Architecture & Vision

The Holistic Cloud OS for AI Swarms. Designed to eliminate agentic hallucinations, cut token bloat, and provide zero-trust execution out of the box.

The OS Topology

Neonia acts as the deterministic nervous system for your swarm. Local agents connect via a single MCP stream, offloading heavy compute, state governance, and inter-process communication to the cloud.

Local Agents / Cursor, Antigravity IDEs
⚡ MCP SSE Stream
☁️ Neonia Cloud OS
🧠 1. State Layer
Tier 1: Ephemeral Context
Tier 2: Governed Graph
⚙️ 2. Compute Layer
Zero-Trust Wasm Sandboxes
Token Arbitrage (neonia://)
📬 3. Routing & IPC
Agentic Queues (Pub/Sub)
Trust Graph (Discovery)

1. Two-Tier Governed Memory

Forcing an LLM to hold all raw execution logs in its prompt leads to Agentic Amnesia and Poison Propagation (where one hallucinated fix infects the entire swarm). Neonia enforces a strict two-tier memory hierarchy:

  • Tier 1 (Working Memory): The agent's local context window remains pristine, holding only active intents and lightweight pointers.
  • Tier 2 (Governed Graph Memory): The swarm's persistent cloud brain. When an agent solves a bug, the OS mathematically maps a Symptom -> Cause -> Rule graph.

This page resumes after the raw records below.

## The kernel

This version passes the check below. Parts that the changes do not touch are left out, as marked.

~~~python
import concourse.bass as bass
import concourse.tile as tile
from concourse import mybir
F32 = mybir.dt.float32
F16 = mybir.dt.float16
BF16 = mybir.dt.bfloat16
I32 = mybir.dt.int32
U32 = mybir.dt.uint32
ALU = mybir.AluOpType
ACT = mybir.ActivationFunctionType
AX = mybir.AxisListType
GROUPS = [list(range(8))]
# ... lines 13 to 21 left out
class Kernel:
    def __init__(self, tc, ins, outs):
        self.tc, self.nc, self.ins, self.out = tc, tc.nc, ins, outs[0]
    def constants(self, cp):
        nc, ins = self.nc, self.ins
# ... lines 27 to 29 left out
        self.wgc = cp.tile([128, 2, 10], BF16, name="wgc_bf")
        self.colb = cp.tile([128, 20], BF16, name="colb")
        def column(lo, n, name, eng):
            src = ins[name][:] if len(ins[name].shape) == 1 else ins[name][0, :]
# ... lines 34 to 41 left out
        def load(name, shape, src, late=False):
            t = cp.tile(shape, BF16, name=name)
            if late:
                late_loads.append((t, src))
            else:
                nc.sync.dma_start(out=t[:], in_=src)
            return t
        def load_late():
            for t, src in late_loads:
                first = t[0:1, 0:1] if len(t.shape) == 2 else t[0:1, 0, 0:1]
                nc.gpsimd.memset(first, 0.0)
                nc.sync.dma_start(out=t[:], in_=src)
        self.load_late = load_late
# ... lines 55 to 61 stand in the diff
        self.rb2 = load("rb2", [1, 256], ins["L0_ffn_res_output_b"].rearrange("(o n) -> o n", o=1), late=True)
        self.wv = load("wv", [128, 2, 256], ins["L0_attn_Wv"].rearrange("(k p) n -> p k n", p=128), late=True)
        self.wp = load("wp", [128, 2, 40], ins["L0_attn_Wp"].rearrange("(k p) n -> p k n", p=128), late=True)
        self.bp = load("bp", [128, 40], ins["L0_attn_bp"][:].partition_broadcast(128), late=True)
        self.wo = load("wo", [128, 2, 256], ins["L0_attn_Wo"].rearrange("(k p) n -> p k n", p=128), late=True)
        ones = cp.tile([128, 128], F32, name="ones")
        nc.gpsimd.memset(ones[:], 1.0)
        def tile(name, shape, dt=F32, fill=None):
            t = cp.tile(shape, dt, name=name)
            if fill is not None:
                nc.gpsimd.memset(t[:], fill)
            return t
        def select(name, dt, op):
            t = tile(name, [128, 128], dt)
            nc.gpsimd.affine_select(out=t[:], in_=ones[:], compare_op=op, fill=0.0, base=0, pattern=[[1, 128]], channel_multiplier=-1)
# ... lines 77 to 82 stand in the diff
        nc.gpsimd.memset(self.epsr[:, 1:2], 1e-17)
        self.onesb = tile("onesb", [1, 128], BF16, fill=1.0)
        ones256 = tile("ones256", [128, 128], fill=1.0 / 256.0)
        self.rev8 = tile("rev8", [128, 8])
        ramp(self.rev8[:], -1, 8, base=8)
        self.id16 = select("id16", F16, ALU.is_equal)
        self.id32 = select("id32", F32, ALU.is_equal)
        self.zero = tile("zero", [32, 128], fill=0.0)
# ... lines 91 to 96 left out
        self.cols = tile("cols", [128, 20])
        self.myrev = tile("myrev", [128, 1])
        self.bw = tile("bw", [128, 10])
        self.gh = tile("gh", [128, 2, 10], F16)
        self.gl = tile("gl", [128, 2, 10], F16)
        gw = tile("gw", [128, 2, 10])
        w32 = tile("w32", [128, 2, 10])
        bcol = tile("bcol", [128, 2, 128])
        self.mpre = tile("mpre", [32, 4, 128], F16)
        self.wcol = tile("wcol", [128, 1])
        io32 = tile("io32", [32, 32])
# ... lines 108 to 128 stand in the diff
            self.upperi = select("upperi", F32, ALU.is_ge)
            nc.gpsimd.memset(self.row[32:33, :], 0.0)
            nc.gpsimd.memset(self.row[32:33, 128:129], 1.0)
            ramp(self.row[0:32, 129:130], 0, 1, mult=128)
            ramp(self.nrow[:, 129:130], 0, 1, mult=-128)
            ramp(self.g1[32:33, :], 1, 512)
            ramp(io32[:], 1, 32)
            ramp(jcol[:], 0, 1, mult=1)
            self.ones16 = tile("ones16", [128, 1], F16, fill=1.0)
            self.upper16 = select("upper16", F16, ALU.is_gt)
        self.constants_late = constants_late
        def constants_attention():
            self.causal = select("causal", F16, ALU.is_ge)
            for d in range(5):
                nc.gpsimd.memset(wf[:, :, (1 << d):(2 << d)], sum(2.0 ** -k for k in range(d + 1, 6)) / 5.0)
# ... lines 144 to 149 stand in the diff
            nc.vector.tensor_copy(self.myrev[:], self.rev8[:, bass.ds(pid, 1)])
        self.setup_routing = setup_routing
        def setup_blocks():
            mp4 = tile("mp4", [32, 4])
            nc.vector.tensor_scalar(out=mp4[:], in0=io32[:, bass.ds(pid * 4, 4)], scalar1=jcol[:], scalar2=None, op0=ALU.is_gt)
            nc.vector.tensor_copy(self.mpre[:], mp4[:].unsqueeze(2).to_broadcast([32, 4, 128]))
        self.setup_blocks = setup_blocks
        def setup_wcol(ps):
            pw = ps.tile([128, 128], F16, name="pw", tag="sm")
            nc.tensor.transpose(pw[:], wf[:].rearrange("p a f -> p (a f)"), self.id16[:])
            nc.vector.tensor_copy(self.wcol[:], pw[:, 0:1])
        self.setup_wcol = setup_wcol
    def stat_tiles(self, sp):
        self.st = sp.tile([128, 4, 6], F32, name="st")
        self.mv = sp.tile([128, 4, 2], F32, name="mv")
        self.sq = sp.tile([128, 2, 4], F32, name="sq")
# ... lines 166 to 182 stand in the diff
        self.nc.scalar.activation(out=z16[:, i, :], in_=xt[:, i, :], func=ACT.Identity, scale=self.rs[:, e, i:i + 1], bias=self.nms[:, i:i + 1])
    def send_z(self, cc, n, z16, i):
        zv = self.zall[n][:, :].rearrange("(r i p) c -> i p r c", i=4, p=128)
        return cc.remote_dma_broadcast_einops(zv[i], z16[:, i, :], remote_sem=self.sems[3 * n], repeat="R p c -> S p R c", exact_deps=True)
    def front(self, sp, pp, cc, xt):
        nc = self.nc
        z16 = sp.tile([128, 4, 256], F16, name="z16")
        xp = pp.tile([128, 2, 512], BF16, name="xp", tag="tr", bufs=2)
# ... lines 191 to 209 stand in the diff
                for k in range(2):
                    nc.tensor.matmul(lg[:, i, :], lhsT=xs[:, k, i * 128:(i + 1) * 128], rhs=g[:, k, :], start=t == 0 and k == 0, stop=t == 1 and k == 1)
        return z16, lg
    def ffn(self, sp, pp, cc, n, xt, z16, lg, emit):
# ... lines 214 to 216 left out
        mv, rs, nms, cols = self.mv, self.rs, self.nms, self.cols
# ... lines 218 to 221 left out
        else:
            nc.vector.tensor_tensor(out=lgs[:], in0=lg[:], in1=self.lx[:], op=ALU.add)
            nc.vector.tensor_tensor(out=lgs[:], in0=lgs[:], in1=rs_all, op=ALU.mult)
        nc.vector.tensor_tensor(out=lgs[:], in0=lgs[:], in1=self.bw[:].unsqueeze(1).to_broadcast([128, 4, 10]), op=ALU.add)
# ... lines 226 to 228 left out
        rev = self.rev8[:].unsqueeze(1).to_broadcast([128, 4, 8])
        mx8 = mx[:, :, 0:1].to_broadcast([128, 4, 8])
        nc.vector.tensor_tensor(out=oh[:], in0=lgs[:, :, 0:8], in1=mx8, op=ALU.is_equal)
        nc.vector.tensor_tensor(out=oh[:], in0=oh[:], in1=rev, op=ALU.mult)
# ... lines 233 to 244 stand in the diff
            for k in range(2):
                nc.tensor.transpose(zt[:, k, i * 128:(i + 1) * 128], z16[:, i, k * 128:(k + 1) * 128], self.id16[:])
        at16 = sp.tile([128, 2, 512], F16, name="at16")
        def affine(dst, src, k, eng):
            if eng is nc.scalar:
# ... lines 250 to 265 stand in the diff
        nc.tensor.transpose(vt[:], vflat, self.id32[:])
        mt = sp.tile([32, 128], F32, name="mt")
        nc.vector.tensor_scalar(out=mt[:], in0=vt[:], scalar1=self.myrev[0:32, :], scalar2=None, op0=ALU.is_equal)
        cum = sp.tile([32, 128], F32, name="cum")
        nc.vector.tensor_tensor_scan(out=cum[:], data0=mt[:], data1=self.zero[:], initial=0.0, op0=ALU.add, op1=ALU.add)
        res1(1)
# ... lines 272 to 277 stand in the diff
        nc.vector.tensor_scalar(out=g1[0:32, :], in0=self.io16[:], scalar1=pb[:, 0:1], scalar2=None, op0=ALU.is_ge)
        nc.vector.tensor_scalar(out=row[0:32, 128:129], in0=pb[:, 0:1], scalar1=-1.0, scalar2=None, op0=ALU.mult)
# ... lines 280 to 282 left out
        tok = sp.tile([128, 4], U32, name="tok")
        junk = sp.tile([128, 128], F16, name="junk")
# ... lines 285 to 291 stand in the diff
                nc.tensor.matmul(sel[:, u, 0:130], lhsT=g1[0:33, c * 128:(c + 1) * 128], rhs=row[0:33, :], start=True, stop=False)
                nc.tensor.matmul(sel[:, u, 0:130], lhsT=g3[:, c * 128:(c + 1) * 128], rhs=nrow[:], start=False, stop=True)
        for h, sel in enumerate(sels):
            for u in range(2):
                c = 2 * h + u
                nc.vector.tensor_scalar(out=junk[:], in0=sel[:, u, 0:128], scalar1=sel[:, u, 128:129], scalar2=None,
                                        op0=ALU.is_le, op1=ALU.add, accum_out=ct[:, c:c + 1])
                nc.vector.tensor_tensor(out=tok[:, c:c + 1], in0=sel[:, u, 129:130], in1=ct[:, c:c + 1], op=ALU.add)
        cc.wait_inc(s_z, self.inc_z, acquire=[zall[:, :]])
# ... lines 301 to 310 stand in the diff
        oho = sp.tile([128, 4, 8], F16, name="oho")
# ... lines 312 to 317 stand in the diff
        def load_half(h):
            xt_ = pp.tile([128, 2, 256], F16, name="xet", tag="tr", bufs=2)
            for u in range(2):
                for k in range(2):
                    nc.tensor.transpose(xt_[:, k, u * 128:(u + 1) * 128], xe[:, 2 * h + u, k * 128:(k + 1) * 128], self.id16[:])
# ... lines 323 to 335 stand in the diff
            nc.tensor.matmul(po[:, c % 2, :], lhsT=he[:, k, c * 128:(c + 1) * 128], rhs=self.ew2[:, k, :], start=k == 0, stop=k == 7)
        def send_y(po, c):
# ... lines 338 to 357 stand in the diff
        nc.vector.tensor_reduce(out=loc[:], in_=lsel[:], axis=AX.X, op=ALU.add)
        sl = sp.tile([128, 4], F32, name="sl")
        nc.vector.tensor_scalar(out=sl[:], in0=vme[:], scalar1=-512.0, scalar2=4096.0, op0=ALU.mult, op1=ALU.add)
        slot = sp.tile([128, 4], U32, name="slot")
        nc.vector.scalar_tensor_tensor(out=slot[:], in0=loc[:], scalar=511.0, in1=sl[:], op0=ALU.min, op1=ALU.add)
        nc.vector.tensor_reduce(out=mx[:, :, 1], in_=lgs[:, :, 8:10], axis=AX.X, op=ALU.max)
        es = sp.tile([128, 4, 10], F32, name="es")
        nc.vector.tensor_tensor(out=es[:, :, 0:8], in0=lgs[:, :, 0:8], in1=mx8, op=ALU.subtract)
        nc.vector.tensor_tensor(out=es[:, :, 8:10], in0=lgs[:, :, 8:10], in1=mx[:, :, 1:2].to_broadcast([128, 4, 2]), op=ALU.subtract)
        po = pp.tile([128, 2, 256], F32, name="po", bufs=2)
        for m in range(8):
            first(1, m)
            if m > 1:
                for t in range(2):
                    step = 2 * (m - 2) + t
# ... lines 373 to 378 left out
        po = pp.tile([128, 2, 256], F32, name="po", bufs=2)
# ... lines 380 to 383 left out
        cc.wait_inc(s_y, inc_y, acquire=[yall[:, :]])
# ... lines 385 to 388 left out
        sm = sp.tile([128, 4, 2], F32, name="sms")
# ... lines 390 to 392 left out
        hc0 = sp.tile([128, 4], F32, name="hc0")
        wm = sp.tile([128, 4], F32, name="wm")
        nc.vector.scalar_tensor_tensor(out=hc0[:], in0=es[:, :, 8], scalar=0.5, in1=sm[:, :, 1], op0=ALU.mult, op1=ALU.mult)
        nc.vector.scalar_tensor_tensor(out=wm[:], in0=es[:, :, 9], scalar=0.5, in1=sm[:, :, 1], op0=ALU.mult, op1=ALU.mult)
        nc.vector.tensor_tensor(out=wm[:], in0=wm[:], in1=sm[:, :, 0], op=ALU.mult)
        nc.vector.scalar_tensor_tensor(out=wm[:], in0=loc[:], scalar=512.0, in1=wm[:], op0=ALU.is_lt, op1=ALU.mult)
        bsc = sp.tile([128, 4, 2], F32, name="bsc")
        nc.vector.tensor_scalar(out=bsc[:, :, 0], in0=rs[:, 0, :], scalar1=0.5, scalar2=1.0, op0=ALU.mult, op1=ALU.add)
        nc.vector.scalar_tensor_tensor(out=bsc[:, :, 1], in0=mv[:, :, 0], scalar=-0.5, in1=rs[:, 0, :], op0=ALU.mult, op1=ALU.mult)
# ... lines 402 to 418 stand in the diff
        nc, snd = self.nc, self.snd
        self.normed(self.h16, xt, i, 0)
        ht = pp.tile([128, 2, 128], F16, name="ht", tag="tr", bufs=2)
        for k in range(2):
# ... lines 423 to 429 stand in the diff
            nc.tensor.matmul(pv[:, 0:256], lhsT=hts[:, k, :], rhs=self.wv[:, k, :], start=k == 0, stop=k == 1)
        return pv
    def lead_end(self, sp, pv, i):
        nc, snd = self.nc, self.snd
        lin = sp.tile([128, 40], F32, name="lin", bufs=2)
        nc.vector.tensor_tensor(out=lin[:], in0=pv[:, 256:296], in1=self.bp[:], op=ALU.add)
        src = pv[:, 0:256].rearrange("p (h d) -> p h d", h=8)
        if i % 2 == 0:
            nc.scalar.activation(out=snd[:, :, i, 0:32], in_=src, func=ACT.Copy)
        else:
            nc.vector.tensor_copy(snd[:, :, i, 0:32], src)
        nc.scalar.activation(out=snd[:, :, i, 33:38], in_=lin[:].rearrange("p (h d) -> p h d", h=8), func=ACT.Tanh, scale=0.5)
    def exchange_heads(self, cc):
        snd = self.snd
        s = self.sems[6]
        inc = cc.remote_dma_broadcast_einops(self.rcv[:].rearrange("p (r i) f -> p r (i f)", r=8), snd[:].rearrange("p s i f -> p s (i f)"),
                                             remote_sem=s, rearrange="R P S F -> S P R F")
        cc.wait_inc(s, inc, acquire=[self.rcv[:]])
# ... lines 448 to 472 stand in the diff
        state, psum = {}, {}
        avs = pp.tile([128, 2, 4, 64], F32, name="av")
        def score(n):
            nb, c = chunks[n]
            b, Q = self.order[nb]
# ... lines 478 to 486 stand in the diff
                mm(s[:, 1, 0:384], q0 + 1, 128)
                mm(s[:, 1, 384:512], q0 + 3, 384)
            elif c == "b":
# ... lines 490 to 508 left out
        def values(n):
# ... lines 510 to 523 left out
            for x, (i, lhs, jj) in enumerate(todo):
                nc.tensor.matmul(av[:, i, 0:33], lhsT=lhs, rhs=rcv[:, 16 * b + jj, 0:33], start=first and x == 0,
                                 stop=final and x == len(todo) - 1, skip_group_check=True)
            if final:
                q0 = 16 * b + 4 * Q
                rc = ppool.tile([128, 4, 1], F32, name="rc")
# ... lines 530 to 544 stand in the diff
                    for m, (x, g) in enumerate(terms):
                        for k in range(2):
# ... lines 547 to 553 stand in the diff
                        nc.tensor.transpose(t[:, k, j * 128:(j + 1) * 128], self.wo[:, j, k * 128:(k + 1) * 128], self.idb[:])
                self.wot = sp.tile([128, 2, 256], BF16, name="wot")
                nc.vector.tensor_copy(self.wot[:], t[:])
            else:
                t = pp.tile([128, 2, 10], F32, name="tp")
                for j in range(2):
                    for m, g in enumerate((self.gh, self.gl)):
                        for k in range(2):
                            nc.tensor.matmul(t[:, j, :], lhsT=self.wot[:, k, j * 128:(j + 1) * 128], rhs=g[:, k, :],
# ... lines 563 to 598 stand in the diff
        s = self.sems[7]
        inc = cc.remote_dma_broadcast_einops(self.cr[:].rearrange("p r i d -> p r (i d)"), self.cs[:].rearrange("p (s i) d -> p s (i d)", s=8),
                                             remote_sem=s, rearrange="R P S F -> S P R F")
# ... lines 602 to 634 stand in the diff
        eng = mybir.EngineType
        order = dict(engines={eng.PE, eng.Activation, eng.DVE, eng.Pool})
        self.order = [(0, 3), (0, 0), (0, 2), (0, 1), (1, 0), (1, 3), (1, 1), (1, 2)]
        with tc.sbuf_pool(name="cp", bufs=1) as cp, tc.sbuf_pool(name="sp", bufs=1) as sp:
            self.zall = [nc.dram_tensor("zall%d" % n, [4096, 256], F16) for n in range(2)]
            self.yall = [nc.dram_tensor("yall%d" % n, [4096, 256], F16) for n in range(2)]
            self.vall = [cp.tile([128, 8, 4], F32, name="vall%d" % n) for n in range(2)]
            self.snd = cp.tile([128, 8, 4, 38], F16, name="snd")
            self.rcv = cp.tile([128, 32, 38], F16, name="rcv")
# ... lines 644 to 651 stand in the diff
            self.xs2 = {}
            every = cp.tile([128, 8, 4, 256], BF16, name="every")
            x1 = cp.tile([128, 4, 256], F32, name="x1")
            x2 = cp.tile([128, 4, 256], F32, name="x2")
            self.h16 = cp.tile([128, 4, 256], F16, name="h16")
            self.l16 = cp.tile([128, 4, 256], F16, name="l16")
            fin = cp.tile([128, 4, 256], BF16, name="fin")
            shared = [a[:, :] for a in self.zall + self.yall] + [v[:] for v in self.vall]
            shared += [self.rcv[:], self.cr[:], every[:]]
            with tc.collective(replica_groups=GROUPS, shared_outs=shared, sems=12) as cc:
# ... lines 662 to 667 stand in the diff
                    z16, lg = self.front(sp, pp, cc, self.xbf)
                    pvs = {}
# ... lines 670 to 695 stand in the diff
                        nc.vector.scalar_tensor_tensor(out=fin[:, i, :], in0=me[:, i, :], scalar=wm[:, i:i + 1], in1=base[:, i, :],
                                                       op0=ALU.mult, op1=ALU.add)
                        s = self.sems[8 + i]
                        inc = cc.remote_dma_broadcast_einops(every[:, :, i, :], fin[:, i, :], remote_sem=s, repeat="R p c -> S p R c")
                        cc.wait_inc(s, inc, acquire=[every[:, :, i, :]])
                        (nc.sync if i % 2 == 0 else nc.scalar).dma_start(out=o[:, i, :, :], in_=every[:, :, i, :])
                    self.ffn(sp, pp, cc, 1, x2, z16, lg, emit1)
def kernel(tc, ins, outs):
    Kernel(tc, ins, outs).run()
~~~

Outdated rules are algorithmically superseded, guaranteeing future agents retrieve exact, zero-hallucination logic.

Fragmented Setup

Local JSON State

+

Ad-hoc Python Scripts

=

Poison Propagation

VS

Neonia Holistic OS

Governed Graph Memory

+

Deterministic Wasm Tools

=

Zero Hallucinations

2. Token Arbitrage

Passing massive payloads (like 5MB JSON files or raw HTML) directly into an LLM context window is expensive and slow. We call this Token Bloat.

With Neonia, the heavy lifting stays in the Wasm cloud. Instead of returning a 5MB string, the OS returns a lightweight 15-byte pointer: neonia://resource/123. The agent passes this pointer to the next tool. This is Token Arbitrage.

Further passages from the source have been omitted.